Io penso che il nostro compito oggi sia quello di garantire l’efficienza, un’efficienza che significa speditezza, ma che non significa, almeno questo è stato il nostro spirito, Presidente, rinuncia a quei principi decisivi e fondamentali che mai possono costituire materia di transazione politica. Tenere la barra dritta su quei principi, evitare che si possa scambiare l’interesse politico del momento come un argomento per modificare la struttura della Carta costituzionale è stata una preoccupazione che noi abbiamo tenuto ben netta e ben evidente, pur con la fatica della mediazione che certamente ha caratterizzato taluni degli interventi. Allora, io credo di dover affidare all’Aula una sorta di mandato aperto.

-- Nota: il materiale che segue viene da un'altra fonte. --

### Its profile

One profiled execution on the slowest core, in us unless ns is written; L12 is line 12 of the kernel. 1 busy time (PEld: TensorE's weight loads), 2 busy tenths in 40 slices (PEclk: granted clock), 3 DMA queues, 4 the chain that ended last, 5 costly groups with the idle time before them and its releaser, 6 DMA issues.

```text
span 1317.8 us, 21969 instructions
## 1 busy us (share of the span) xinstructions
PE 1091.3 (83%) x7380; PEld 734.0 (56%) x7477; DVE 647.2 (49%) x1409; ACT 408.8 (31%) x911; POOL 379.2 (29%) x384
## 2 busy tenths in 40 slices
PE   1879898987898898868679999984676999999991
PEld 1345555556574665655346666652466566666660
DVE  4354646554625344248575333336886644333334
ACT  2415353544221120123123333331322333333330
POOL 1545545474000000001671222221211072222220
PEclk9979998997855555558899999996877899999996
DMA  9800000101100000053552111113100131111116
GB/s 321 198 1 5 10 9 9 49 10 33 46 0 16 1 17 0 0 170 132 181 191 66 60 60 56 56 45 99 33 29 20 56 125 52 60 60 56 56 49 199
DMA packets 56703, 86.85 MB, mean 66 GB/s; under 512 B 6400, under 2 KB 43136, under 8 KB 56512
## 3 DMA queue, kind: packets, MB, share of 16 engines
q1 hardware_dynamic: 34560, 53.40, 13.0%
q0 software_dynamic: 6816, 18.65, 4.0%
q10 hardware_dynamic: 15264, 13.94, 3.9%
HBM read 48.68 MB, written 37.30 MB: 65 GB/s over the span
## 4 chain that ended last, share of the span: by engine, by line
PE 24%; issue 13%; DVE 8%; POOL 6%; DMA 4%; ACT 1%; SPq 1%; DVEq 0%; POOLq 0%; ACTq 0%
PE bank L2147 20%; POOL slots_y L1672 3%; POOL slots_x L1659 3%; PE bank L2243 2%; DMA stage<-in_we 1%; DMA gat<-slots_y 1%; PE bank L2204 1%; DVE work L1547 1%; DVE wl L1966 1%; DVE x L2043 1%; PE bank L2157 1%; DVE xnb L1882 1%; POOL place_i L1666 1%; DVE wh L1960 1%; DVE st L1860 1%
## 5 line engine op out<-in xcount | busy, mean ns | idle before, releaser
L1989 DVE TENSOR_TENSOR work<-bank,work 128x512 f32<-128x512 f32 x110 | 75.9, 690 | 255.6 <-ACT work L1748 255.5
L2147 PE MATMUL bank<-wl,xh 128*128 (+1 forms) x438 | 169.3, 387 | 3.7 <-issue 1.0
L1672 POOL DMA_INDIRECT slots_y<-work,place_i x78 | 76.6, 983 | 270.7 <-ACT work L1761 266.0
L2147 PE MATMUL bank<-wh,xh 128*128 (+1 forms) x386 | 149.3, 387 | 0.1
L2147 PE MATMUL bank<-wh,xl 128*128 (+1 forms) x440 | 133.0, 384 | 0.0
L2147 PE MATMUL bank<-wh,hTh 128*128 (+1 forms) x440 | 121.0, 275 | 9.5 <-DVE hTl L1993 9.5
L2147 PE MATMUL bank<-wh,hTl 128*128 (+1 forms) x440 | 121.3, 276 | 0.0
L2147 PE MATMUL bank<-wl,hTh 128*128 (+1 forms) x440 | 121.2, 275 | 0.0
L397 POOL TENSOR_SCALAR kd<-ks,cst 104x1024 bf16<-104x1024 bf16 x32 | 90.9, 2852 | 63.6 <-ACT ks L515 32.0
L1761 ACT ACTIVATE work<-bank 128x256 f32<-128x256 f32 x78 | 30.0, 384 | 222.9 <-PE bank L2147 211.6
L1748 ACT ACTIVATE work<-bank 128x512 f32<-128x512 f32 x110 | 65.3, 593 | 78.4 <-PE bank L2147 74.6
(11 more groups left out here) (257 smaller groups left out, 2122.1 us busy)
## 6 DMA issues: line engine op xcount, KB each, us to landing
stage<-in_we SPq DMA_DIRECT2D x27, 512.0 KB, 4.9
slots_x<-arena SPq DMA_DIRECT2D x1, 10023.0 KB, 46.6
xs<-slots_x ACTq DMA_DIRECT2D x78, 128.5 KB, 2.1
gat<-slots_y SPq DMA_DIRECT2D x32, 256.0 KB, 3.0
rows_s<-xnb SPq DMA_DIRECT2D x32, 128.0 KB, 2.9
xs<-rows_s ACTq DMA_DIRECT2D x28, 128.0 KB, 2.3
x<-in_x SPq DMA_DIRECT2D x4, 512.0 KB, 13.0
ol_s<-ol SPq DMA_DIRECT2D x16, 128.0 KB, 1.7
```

Non si tratta di un testo chiuso, ma di un testo che la dinamica dell’Aula dovrà, necessariamente metabolizzare, dovrà necessariamente interpretare, dovrà necessariamente digerire, perché, in qualche modo, il prodotto finale possa essere un prodotto parlamentare, profondamente parlamentare. Credo che questo sia anche il leitmotiv che noi dobbiamo assolutamente rispettare, non dei diktat di maggioranza, ma una discussione che, in qualche modo, sia capace – e rimanga agli atti – di dare a questa riforma qualcosa di più dal punto di vista dei contenuti, qualcosa di meno dal punto di vista della preoccupazione politica. Abbiamo cercato, io ho provato, e forse ci siamo riusciti, insieme al collega Fiano, e ai componenti la Commissione, di realizzare una sorta di disconoscimento di paternità politica, ma un riconoscimento di paternità costituzionale e istituzionale, e se mi fate passare questoPag. 66termine, culturale, perché la cultura di questo Paese nasce dalla Costituzione, e se noi non siamo fermi su questo punto, se noi non difendiamo questi principi, indipendentemente dalle appartenenze, non saremmo stati degni figli dei costituenti.
Ritengo, Presidente, che su questi punti, quello che noi siamo stati capaci di riferire e di realizzare, costituisca un piccolo sforzo, un piccolo contributo, e sono convinto che l’Aula sarà perfettamente capace, riportandomi integralmente alla relazione – che si abbia per depositata – di cogliere. Io chiedo, davvero, che le appartenenze, in questo caso, costituiscano soltanto un presupposto per prendere la parola, giammai una linea di confine tra l’interesse politico e l’interesse, invece, a mantenere un alto profilo di carattere costituzionale e fondamentale, che – sono sicuro – sarò sarà oggetto di grande vigilanza e sorveglianza da parte di quegli stessi padri che hanno scritto uno straordinaria meravigliosa Costituzione (Applausi dei deputati del gruppo Partito Democratico – La Presidenza autorizza la pubblicazione in calce al resoconto della seduta odierna del testo integrale della relazione, sulla base dei criteri costantemente seguiti).